Книга Легион Безголовый, страница 25. Автор книги Сергей Костин

Разделитель для чтения книг в онлайн библиотеке

Онлайн книга «Легион Безголовый»

Cтраница 25

Из киоска высовывается толстушка продавщица. С любопытством пялится на бесплатный концерт и плюет в прохожих семечками. Под ее киоском, прямо на полу, нянчит пятерых младенцев молоденькая беженка с лицом недоучившейся в университете рязанской отличницы. Пятеро здоровенных ребят — может, и папаши, не знаю — подсказывают прохожим, сколько надо дать беженке, чтобы она смогла уехать на ближайшем поезде в родные края.
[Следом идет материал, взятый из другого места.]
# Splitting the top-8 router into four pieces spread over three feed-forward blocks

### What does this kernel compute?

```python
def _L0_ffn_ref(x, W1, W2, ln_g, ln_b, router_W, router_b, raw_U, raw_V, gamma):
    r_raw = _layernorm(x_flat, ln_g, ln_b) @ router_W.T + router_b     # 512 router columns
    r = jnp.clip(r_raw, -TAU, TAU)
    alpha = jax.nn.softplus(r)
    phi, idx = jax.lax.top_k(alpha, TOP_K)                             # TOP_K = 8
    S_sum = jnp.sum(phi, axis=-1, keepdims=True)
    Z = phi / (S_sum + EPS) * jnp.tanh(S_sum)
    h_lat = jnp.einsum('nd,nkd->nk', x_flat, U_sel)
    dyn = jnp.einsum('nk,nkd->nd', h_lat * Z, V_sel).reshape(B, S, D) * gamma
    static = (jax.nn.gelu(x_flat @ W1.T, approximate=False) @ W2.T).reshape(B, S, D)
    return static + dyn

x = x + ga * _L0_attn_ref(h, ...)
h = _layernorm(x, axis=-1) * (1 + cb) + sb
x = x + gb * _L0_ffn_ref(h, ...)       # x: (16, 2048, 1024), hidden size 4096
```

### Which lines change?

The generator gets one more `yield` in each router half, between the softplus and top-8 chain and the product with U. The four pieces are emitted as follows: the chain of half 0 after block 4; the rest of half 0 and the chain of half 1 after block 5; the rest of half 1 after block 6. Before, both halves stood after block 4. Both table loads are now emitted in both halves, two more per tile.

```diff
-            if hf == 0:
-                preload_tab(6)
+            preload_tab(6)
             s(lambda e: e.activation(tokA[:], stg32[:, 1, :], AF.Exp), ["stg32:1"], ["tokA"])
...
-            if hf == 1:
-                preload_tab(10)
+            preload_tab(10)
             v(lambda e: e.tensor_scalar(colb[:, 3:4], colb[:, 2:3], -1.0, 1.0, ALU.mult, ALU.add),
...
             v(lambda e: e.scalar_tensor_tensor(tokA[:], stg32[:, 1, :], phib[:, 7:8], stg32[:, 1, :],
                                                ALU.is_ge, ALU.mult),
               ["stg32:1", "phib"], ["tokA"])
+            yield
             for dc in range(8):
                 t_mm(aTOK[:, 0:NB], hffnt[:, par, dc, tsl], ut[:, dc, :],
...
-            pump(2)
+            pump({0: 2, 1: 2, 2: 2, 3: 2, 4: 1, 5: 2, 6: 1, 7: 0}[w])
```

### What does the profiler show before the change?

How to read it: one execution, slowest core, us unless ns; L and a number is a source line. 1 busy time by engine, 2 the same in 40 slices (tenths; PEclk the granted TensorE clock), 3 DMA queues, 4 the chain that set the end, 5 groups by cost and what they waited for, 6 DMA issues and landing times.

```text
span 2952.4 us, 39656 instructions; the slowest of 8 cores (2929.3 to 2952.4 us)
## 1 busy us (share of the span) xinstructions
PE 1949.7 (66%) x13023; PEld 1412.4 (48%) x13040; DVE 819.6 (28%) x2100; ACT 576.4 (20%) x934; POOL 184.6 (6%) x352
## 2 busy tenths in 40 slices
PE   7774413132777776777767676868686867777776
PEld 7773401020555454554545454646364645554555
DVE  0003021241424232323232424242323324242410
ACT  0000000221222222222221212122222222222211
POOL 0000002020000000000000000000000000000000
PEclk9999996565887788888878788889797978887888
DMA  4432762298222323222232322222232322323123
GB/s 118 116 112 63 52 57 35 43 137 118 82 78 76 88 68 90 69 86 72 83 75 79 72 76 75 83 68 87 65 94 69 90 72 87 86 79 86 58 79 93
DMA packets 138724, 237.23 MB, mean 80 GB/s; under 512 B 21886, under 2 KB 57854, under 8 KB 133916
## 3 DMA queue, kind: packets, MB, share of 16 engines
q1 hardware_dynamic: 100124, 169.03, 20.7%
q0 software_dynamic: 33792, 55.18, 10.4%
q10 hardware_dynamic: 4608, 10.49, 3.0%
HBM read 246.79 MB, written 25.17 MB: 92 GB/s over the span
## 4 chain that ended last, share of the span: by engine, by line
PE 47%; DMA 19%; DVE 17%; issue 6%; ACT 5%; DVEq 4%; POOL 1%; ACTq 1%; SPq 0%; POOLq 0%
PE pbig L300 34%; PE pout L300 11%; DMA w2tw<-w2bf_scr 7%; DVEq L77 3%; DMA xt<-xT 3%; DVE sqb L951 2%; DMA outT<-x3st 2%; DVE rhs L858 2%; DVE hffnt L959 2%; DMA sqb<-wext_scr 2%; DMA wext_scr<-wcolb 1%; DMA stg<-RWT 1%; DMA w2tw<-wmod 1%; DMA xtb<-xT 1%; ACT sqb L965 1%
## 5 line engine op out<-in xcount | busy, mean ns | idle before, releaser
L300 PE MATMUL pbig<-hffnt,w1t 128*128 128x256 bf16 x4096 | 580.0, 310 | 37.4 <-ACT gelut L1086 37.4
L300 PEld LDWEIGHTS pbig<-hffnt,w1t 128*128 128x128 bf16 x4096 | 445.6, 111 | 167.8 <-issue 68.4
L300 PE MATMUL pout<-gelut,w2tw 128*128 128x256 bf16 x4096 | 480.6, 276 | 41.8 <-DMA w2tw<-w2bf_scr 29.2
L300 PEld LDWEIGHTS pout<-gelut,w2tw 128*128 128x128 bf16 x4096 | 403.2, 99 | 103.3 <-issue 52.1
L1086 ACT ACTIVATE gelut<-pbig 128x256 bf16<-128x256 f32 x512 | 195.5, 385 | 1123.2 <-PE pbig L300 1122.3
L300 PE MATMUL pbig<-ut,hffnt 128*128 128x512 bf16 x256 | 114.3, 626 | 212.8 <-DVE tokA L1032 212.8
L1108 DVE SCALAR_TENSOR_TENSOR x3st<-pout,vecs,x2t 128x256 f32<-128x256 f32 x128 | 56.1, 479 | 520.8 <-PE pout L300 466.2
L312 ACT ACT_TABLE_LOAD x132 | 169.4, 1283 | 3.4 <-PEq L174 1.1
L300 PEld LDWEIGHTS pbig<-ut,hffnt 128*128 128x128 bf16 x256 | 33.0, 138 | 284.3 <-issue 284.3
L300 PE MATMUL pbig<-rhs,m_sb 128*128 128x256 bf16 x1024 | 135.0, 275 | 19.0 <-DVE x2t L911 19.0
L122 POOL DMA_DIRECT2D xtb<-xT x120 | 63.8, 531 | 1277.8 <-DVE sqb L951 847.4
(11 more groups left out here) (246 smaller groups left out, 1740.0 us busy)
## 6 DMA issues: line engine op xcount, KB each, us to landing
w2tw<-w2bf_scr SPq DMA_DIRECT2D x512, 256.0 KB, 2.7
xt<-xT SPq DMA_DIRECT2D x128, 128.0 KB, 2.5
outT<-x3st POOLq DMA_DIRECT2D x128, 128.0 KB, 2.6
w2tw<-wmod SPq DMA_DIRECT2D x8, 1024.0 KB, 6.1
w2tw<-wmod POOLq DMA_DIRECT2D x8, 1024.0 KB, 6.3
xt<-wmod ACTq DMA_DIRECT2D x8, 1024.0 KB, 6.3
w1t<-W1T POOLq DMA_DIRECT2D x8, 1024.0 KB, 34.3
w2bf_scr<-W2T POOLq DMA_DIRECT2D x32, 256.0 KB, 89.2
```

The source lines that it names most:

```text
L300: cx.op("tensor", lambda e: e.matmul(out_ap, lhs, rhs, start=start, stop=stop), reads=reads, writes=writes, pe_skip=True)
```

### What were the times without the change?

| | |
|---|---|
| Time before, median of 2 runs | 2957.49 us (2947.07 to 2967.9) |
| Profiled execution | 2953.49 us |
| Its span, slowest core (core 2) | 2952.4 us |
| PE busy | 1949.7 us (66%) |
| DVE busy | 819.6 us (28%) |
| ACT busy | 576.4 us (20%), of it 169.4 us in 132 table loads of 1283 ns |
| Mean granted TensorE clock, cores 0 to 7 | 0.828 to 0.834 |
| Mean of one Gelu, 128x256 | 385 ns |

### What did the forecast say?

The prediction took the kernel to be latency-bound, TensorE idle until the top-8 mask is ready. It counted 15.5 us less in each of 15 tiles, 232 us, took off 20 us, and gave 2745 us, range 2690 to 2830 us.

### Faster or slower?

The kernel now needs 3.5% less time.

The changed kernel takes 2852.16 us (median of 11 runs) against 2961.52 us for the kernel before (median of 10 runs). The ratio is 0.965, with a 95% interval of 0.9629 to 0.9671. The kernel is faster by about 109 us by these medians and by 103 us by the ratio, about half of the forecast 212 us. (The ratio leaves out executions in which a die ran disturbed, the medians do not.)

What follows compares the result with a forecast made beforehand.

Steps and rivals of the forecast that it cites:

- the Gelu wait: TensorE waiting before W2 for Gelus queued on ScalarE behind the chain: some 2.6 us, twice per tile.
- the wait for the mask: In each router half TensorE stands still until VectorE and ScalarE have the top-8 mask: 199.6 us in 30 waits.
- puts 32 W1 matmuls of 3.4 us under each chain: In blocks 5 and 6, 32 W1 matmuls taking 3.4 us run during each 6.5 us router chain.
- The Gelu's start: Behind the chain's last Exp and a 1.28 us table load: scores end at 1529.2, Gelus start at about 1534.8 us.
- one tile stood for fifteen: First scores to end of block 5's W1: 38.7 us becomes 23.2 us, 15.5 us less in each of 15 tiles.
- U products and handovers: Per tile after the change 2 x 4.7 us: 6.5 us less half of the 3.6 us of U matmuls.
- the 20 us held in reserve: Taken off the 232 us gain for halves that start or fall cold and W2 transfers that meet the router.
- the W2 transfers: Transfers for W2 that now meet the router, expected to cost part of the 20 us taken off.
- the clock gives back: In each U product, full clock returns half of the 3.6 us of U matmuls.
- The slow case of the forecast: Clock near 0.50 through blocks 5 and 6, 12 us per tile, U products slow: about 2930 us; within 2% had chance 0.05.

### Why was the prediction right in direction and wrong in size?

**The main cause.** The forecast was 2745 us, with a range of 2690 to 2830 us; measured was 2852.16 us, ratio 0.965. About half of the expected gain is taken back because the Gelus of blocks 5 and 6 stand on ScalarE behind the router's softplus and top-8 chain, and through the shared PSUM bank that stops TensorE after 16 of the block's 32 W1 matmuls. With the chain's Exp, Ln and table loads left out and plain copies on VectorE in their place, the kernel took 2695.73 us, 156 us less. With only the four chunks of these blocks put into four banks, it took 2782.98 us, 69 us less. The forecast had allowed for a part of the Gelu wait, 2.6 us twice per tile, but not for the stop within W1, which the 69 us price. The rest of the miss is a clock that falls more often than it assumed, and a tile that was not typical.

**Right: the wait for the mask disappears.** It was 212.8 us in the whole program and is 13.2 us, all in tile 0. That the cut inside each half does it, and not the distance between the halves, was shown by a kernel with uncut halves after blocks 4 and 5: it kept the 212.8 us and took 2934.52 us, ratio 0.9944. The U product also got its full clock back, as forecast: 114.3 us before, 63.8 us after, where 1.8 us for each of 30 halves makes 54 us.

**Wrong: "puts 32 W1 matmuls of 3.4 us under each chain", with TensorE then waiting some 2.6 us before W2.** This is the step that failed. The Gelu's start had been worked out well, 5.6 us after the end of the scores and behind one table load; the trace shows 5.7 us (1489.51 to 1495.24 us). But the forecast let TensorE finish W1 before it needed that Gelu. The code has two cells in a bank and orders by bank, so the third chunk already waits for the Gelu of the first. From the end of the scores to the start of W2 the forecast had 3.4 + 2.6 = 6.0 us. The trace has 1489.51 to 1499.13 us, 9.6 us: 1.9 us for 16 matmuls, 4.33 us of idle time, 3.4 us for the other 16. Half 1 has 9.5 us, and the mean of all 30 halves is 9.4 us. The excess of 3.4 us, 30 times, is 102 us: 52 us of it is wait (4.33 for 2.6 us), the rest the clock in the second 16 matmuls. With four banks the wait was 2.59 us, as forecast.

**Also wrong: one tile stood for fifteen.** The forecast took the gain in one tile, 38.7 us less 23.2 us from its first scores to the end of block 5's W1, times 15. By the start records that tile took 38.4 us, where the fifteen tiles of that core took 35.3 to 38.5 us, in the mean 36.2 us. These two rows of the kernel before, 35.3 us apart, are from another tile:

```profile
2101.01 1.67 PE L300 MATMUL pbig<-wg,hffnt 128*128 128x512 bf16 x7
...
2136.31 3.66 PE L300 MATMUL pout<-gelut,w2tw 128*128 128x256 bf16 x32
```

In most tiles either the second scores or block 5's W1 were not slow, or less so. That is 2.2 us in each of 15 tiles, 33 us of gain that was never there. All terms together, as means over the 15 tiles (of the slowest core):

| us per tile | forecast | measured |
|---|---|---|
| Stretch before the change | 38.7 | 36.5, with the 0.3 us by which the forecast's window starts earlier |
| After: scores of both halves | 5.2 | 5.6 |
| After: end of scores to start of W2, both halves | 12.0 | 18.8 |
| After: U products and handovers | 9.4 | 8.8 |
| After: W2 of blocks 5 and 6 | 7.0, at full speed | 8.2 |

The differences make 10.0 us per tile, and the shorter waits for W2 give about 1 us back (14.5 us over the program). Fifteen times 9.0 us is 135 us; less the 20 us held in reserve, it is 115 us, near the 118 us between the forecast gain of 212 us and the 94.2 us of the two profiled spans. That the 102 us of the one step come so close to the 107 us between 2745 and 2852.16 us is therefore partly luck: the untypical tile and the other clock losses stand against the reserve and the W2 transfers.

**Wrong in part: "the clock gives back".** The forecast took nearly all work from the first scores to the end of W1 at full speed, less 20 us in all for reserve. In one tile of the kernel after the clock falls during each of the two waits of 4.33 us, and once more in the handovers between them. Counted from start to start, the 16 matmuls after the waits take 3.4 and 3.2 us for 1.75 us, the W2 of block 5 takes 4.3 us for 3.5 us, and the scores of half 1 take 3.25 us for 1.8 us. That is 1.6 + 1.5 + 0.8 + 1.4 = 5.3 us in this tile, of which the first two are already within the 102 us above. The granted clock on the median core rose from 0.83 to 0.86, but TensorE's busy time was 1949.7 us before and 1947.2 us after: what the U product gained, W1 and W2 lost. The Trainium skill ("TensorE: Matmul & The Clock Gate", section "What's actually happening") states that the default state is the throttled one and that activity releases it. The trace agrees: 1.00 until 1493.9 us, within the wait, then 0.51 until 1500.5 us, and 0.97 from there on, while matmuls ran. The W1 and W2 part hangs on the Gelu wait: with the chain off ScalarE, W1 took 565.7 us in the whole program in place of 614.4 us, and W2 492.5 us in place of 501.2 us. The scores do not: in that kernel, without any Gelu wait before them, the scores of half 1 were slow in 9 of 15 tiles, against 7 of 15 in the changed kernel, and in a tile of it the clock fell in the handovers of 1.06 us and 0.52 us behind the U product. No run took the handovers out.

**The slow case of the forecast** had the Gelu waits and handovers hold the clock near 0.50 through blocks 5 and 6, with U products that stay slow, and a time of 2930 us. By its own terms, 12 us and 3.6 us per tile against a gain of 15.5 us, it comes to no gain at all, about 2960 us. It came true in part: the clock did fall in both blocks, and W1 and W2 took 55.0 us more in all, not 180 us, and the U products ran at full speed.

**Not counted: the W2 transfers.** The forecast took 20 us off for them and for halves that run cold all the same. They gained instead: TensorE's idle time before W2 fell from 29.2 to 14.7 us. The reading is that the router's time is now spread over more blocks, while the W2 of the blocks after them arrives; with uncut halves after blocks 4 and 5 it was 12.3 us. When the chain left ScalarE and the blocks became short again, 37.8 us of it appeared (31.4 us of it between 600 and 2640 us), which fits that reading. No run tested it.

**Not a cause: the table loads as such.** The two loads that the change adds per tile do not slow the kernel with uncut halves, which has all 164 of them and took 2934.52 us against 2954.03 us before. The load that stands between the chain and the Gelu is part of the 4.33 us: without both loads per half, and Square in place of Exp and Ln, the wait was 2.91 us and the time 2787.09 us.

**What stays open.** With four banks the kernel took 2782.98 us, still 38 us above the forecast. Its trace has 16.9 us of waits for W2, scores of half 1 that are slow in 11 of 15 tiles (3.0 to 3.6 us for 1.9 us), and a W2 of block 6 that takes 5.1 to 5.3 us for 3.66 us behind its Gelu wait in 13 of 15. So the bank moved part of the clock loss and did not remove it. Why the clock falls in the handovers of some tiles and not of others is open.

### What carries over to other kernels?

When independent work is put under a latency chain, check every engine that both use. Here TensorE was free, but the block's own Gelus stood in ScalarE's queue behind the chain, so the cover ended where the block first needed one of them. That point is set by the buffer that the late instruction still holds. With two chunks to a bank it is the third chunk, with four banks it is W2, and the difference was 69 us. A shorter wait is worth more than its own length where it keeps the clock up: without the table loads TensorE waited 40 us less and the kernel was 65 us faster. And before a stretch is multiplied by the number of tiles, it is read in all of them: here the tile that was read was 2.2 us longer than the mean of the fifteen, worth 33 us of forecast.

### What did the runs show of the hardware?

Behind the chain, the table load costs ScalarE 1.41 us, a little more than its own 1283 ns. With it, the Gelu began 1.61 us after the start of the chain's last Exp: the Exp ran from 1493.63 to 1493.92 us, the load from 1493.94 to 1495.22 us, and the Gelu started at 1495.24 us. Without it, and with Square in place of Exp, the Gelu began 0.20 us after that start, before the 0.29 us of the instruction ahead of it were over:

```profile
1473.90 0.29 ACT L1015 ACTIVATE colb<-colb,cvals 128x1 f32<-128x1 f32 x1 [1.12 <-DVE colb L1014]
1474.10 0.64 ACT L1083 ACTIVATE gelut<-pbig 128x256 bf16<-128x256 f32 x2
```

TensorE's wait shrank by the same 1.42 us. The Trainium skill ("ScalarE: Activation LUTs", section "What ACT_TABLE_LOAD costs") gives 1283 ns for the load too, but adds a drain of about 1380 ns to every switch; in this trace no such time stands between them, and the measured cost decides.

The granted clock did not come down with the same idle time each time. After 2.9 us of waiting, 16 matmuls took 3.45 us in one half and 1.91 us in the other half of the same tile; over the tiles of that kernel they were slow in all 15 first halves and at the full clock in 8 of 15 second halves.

По самым скромным подсчетам, на полученные средства можно отправить в детский летний лагерь на Канарах две тысячи городских детишек вместе с родителями и их ближайшими деревенскими родственниками.

У лестницы сладко зевает мой коллега по нелегкому милицейскому труду. По слабой вибрации резиновой дубинки, болтающейся на его поясе, видно, что товарищу на все глубоко, далеко и пошли все.

— А, дорогой, не верти головой! — складно воркует цыганка, больно тыкая кривой палец в мою насильно растопыренную ладошку.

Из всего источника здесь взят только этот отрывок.